I called back straight away. No answer. I tried again. Same thing. I envisaged her standing at her phone, fists clenched against the temptation to answer it, against reconnecting our voices, our lives: No more of this man I may love but who is too much trouble.
I waited a few minutes, dialled but got nowhere. She must have unplugged the line. This did not put me off. She would have to plug it in eventually. I spread the latest Wheatman edition on the desk and thumbed through it to look occupied, reading headlines aloud as if testing their petty poetry:
Vigourman was washing his cup at the staff sink. He dried it and put it on the tray beside the taps. He whistled a few notes with trills in them as if that would soften his officious mood. He kept whistling all the way up to me, scratching his sideburns. He complained how growing whiskers made a man itch. He leant close, put a hand on my shoulder.

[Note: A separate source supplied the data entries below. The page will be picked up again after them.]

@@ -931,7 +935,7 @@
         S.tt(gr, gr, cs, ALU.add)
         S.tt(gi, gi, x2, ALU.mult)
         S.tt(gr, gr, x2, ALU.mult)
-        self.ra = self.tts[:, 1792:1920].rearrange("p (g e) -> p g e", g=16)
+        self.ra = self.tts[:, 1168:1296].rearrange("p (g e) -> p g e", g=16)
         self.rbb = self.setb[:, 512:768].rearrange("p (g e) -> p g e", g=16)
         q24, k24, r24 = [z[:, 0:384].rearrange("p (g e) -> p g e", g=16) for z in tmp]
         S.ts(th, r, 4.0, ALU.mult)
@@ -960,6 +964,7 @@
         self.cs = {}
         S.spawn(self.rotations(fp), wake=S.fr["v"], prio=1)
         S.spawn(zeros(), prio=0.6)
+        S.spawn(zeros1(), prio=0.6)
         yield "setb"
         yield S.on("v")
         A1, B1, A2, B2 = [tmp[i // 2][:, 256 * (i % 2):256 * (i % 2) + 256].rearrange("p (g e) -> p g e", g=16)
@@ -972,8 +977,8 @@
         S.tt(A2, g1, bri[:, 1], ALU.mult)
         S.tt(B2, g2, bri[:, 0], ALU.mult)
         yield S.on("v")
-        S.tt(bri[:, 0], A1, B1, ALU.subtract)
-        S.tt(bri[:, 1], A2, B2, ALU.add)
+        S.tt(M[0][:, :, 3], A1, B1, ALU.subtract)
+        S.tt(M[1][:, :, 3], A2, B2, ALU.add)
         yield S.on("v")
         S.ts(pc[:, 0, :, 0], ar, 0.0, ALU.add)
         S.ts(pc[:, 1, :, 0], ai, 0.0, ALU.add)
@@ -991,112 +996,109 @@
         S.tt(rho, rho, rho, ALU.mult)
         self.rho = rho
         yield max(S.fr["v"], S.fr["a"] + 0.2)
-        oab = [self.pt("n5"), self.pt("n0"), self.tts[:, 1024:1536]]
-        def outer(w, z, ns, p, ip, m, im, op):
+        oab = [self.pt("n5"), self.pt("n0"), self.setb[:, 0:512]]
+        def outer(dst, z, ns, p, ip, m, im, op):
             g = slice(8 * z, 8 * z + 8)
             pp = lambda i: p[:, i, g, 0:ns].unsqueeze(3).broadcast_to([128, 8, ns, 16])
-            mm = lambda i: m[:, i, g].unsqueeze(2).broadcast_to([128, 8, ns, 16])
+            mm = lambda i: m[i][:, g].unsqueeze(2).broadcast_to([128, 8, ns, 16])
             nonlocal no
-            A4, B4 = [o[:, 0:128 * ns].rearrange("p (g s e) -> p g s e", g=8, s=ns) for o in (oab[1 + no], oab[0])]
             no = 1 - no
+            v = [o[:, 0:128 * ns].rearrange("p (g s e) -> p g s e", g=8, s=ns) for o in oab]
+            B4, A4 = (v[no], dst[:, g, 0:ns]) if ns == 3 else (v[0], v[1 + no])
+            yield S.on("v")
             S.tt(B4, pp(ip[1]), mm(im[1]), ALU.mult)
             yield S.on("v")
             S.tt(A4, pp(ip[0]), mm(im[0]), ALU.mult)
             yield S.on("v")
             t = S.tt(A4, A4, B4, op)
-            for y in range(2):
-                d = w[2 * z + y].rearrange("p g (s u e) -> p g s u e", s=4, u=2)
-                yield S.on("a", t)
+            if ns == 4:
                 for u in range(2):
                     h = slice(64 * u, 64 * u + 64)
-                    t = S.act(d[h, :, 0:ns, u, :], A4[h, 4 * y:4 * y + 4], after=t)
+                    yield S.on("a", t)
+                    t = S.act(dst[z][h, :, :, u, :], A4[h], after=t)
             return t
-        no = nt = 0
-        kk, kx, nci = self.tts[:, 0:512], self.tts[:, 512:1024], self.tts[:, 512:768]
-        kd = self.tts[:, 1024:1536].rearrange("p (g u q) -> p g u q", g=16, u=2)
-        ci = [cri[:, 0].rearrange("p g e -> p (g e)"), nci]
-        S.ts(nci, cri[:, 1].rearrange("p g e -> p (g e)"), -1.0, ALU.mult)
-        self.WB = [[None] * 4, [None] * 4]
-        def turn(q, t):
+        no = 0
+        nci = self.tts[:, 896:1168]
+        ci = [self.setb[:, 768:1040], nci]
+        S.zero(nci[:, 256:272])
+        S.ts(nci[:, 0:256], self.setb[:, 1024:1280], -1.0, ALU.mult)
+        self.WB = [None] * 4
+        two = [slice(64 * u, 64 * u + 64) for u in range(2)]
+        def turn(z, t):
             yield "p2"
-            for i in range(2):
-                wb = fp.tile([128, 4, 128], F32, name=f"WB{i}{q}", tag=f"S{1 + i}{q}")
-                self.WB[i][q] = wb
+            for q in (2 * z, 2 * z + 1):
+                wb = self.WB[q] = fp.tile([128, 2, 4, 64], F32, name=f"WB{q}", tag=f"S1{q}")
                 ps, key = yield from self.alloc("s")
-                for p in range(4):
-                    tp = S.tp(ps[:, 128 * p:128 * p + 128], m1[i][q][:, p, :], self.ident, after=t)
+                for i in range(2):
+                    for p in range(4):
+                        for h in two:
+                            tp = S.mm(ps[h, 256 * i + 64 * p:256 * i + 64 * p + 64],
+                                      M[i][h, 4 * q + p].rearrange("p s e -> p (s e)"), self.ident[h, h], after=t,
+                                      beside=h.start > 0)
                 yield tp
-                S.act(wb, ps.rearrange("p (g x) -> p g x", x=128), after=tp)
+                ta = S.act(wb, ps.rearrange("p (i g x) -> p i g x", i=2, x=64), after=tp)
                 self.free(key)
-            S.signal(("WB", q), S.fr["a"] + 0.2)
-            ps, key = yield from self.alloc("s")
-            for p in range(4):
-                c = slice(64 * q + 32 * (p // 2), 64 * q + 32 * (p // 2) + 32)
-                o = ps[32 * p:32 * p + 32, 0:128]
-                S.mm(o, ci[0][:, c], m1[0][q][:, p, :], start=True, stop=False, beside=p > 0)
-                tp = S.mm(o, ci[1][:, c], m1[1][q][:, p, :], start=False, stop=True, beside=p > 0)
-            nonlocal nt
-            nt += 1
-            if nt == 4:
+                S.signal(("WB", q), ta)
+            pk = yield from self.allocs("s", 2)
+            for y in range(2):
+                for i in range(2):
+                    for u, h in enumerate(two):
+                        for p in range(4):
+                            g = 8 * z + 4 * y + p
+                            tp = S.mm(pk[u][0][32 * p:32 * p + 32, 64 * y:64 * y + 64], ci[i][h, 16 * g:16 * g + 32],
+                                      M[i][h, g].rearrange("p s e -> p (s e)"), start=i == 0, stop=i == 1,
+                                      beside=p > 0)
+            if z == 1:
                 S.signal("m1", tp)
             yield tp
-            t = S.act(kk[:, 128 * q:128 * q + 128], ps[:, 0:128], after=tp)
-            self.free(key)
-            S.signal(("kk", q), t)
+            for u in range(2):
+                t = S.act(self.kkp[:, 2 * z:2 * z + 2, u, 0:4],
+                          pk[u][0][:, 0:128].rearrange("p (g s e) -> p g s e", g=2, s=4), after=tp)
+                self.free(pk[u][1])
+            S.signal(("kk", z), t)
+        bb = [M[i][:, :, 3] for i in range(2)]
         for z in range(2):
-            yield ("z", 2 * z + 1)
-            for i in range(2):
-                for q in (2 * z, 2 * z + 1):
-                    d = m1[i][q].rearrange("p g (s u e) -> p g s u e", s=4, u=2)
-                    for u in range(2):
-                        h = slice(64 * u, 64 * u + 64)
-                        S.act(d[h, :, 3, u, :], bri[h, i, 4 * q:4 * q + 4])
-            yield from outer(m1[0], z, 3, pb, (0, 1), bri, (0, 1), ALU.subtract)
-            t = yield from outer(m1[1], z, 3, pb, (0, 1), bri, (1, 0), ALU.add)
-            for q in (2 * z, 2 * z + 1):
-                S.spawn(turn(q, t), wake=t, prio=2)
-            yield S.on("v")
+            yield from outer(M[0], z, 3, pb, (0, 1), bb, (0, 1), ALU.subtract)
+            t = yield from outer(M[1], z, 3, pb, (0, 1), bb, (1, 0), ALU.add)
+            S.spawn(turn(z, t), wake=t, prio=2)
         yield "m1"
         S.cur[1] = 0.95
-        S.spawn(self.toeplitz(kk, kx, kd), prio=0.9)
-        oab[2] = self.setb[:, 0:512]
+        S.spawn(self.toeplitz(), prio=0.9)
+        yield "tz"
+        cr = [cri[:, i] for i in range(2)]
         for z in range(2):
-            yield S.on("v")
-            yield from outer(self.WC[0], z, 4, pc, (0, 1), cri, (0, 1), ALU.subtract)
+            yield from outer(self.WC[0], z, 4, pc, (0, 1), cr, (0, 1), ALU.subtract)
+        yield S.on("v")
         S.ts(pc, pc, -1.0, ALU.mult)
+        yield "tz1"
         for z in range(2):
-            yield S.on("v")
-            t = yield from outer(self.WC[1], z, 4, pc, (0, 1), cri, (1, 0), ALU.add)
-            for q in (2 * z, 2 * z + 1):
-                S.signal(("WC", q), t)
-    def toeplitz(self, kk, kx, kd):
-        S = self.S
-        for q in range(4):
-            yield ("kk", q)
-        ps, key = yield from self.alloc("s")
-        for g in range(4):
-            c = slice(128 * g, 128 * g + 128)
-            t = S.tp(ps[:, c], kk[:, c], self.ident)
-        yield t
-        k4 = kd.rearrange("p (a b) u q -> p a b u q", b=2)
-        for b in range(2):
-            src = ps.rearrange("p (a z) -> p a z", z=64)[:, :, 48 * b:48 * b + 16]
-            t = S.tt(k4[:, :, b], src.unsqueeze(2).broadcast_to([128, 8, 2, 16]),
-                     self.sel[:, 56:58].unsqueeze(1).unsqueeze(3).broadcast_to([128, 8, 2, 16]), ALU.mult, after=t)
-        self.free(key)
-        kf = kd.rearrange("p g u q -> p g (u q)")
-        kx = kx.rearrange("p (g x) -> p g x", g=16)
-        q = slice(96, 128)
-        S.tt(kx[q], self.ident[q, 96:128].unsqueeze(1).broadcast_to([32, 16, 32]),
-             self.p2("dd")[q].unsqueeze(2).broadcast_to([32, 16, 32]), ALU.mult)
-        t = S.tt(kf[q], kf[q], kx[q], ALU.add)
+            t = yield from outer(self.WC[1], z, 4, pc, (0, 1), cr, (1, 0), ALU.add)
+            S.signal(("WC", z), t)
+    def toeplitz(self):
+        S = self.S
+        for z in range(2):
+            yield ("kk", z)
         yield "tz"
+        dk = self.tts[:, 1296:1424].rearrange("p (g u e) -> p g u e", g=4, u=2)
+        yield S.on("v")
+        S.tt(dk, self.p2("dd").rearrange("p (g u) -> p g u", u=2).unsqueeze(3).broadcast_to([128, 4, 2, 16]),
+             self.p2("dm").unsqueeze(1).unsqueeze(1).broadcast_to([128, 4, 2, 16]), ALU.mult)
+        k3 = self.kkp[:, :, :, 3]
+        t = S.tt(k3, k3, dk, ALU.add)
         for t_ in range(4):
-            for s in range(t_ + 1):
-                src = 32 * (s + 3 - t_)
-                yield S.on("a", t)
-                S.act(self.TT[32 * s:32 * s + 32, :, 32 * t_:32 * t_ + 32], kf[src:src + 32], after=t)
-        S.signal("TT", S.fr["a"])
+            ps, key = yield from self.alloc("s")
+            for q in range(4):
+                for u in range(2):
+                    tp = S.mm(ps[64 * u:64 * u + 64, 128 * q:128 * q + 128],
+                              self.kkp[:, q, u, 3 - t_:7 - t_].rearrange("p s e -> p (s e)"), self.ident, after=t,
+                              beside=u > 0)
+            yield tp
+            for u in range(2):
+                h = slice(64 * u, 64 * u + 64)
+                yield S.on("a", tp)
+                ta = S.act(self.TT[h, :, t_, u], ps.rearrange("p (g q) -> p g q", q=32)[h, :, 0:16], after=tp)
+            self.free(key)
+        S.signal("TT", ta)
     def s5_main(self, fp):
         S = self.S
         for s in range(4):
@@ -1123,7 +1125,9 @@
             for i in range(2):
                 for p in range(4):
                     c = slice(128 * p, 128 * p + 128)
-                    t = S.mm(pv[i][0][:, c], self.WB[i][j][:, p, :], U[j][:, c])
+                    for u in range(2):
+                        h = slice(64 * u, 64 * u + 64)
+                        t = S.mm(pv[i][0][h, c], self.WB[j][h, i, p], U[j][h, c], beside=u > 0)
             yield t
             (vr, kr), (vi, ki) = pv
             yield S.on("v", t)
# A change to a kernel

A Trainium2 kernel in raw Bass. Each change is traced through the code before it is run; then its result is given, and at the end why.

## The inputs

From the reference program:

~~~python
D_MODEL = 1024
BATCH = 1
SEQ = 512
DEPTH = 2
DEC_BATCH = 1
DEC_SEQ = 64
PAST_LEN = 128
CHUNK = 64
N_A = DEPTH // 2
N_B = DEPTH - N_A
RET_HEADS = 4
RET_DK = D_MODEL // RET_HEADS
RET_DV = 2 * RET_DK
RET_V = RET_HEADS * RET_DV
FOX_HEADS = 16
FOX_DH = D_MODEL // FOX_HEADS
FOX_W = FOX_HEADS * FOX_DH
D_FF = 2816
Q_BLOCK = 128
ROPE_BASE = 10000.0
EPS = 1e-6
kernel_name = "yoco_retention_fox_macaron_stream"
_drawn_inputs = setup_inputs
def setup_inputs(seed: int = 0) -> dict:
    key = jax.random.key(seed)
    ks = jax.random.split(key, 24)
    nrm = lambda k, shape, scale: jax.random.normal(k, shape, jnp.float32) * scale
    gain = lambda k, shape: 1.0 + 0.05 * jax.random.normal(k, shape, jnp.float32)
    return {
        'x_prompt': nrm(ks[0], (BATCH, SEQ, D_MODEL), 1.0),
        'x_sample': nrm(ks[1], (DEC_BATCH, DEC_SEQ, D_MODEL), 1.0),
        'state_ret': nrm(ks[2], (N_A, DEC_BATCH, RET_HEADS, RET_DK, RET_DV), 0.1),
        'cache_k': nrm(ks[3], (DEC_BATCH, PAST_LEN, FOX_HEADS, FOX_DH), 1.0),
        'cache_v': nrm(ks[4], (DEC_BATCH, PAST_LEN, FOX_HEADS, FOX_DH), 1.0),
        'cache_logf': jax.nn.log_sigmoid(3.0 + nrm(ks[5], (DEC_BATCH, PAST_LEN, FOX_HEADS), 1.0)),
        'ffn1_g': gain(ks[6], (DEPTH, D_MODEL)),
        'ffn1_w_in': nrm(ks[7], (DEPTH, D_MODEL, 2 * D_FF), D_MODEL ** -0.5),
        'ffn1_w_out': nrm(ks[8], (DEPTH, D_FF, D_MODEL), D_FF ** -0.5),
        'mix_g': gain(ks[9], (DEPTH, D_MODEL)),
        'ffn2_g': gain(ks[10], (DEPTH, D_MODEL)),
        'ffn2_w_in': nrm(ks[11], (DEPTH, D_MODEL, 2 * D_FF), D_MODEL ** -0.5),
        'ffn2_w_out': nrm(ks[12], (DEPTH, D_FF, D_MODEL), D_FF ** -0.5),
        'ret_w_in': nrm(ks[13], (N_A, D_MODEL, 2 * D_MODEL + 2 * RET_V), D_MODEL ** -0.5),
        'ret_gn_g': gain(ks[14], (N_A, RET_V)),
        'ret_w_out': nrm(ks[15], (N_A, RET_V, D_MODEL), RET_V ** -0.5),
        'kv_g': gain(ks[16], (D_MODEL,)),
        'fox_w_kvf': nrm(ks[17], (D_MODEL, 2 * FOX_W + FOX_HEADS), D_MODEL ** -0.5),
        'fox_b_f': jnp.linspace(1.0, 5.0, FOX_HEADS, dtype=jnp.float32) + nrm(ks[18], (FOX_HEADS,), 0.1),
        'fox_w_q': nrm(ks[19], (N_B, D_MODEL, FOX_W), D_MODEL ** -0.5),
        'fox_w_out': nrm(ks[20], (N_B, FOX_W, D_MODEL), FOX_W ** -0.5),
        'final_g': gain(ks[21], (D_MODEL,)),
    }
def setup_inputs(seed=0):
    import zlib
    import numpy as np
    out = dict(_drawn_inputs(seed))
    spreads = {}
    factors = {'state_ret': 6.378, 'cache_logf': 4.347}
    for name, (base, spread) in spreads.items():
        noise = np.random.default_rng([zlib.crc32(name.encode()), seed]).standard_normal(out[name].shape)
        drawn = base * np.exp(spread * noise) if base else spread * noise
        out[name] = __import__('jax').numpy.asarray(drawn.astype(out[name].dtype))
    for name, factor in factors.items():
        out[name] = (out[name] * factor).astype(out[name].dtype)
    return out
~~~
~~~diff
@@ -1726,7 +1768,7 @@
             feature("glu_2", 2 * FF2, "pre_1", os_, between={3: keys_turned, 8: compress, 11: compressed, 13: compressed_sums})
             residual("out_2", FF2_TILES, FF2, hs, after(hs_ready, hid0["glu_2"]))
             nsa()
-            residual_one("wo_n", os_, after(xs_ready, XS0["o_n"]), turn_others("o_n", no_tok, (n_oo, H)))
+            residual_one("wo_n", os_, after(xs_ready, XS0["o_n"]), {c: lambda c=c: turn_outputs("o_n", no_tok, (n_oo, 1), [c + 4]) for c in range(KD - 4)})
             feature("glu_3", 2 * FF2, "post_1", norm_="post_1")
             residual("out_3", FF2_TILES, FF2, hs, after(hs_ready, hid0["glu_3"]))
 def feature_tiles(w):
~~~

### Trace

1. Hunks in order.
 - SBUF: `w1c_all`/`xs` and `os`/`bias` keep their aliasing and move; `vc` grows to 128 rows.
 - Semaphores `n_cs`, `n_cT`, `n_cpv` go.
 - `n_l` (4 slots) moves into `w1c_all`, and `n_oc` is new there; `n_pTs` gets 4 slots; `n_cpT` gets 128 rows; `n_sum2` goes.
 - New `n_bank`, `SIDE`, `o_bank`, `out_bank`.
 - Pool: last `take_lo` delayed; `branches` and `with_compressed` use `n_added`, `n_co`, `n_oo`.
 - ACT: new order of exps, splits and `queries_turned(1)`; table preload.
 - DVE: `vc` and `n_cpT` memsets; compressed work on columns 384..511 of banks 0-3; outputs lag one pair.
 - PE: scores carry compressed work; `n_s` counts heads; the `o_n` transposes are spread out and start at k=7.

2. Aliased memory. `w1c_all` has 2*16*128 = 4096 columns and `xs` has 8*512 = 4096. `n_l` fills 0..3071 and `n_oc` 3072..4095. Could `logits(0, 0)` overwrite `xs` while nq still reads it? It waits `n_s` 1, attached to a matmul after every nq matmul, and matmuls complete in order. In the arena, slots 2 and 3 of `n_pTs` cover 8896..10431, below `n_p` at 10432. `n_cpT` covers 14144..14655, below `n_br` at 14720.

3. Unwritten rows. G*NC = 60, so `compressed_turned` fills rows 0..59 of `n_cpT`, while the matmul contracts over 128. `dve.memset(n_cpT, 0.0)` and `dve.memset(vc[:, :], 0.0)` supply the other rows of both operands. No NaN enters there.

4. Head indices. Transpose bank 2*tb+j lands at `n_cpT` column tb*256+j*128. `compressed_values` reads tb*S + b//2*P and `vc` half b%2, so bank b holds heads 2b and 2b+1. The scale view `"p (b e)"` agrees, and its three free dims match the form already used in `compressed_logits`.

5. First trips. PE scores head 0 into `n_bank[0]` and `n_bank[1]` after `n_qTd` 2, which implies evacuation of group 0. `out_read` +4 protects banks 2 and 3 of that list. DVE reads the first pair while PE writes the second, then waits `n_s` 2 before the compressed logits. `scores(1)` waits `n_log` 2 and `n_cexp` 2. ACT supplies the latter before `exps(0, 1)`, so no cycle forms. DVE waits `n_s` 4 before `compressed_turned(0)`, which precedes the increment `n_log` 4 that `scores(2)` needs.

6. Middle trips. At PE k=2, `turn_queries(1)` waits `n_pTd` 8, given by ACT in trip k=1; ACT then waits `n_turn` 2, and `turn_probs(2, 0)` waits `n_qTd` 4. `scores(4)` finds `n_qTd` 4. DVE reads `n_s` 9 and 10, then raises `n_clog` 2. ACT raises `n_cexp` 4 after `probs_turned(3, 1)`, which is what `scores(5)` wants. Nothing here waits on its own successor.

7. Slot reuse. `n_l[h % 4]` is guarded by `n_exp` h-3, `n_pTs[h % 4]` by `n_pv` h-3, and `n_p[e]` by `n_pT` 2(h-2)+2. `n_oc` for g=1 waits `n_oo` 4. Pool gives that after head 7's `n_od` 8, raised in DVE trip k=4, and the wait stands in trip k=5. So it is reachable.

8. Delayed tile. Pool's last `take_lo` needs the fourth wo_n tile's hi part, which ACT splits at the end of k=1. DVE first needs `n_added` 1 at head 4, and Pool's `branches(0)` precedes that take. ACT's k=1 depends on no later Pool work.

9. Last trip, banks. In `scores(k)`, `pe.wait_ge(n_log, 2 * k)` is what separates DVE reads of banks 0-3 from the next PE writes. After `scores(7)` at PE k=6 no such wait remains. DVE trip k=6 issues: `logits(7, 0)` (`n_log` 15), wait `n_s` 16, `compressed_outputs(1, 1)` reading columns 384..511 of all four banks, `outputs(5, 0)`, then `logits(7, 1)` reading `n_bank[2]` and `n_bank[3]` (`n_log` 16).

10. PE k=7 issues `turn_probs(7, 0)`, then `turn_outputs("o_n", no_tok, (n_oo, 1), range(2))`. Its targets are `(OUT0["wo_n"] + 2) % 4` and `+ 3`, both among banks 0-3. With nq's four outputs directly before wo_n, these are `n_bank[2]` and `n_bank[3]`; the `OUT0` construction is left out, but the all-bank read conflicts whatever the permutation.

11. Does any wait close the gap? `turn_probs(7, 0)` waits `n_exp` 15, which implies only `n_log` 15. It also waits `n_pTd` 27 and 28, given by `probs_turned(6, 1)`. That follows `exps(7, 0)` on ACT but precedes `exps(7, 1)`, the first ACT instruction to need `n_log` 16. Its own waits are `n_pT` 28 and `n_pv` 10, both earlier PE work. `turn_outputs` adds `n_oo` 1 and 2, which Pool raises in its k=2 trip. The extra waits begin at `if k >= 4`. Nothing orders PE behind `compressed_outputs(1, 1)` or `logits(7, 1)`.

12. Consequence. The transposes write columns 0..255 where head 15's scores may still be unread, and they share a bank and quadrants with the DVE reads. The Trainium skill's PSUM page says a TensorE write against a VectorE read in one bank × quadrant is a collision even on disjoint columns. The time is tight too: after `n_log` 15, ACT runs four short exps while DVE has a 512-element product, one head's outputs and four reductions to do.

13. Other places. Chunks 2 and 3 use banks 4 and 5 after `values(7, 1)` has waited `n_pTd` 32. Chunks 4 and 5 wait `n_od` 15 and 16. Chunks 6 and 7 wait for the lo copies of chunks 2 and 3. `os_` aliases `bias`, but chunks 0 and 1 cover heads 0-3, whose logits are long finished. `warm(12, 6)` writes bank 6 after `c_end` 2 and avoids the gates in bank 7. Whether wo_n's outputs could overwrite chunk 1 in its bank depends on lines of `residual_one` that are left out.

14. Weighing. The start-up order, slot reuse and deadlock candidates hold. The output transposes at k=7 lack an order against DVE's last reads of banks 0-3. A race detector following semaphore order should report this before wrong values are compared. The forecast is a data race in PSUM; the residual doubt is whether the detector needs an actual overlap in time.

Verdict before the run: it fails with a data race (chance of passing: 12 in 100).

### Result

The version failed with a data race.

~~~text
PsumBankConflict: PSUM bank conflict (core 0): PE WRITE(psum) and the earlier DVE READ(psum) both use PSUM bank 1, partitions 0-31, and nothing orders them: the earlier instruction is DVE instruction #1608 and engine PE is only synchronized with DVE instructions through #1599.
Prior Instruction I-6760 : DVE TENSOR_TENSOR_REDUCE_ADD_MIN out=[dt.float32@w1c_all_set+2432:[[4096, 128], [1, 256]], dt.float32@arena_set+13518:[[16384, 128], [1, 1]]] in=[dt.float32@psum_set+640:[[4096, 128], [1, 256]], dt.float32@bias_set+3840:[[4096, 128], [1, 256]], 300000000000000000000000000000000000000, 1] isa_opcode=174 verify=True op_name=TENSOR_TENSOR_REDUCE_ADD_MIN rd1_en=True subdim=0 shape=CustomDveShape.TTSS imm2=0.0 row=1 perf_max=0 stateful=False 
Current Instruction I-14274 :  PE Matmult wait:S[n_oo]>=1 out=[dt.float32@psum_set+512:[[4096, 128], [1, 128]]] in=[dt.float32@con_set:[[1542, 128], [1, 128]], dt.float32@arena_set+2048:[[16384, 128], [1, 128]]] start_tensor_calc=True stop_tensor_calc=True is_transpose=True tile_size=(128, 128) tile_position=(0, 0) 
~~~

He said, ‘Shouldn’t you go up to the hospital, to see Tilda? Don’t you think that’s your first priority?’
I bent down and rubbed my ankle. ‘My foot hurts.’
‘I’ll drive you.’
‘I’ve got a call to make.’
I dialled, delaying pushing down on the last digit until Vigourman had retreated. All I reached was the seashell static but pretended I had made contact.
‘Hello?’ I said. ‘Hello.’
I motioned to Vigourman that I’d go with him soon. I bowed my head, closed my eyes and rested that way a minute, stopped my life from anything more happening just yet.